• _TASK TO CARRY OUT_:
Your answer should be one number: the count of lines in these entries that hold the word "mult".
Segment Open
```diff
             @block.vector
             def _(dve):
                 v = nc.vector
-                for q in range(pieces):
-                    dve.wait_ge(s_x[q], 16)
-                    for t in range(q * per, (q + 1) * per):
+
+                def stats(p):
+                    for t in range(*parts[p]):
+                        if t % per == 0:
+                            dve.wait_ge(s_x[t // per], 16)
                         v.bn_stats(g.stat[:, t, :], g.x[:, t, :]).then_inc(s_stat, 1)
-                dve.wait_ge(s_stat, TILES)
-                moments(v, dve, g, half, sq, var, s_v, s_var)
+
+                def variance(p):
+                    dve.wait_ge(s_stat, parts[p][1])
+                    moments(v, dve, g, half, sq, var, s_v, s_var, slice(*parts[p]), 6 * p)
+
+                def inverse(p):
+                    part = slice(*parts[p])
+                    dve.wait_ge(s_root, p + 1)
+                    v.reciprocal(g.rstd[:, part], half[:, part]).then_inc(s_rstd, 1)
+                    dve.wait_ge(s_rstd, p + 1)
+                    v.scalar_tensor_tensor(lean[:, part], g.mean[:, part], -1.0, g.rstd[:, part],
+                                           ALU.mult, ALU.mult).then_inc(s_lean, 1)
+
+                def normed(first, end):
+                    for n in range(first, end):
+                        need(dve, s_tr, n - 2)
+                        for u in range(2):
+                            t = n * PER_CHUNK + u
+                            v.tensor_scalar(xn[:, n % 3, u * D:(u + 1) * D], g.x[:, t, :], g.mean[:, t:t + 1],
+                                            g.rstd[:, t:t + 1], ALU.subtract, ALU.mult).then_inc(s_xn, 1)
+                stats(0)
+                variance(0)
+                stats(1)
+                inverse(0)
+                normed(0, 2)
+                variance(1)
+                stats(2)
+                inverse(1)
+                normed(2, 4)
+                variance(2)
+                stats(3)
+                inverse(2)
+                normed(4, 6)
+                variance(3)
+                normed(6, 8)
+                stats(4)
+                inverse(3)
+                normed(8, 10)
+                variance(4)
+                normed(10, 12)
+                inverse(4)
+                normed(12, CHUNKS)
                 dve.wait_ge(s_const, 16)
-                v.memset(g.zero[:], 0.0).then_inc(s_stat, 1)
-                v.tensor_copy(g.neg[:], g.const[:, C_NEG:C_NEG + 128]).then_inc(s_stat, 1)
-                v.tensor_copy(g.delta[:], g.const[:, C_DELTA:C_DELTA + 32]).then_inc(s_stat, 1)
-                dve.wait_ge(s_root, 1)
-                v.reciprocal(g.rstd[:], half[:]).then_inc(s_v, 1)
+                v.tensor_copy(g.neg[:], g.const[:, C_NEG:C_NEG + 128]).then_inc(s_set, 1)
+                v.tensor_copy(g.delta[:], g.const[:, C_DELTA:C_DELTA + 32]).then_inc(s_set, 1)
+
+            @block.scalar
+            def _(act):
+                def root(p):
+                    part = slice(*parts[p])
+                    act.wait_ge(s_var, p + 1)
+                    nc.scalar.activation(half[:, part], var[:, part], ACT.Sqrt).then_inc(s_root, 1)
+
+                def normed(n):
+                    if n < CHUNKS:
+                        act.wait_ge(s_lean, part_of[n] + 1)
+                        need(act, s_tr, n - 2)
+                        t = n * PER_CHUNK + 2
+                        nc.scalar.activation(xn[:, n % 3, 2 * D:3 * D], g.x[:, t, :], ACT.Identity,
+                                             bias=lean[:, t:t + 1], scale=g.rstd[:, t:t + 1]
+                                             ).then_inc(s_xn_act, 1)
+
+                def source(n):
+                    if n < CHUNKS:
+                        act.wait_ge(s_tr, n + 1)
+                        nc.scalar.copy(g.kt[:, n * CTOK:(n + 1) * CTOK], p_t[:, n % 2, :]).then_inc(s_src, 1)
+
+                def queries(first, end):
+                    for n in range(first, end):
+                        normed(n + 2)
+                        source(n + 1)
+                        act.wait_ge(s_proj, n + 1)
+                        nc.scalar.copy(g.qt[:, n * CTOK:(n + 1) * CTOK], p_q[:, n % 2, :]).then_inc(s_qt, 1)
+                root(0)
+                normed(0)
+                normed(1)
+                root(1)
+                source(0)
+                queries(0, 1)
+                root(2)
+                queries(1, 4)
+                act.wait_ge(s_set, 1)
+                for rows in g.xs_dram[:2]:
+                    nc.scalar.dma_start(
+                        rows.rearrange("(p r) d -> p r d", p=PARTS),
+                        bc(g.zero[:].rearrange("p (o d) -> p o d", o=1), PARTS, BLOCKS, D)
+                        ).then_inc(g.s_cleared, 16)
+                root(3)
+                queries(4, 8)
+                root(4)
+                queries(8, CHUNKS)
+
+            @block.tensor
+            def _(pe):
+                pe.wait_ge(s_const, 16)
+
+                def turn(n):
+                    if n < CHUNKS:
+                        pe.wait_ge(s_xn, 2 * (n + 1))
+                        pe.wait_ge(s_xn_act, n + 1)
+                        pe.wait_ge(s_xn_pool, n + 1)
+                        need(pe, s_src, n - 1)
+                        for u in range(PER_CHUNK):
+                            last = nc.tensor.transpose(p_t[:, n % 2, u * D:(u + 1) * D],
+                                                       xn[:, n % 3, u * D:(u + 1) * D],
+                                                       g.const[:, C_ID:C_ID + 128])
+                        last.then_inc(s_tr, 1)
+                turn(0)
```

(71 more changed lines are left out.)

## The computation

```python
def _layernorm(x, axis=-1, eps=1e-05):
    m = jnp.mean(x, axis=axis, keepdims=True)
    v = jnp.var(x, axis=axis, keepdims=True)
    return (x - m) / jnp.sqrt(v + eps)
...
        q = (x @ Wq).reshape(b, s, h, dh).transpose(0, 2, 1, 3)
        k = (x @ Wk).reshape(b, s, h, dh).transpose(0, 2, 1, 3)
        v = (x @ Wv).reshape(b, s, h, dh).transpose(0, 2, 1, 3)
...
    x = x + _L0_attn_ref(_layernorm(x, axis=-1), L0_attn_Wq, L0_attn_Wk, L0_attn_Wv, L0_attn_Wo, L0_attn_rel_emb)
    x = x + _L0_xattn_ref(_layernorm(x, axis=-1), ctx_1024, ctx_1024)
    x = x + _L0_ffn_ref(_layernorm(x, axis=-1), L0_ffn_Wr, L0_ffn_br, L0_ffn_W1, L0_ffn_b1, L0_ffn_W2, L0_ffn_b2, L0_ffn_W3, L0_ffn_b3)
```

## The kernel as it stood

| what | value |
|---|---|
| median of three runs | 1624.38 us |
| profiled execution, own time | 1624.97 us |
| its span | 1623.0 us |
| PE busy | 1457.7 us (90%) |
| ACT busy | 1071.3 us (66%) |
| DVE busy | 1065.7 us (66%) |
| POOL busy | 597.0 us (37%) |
Segment Closed
• _RESPONSE TO THE EXERCISE_:
2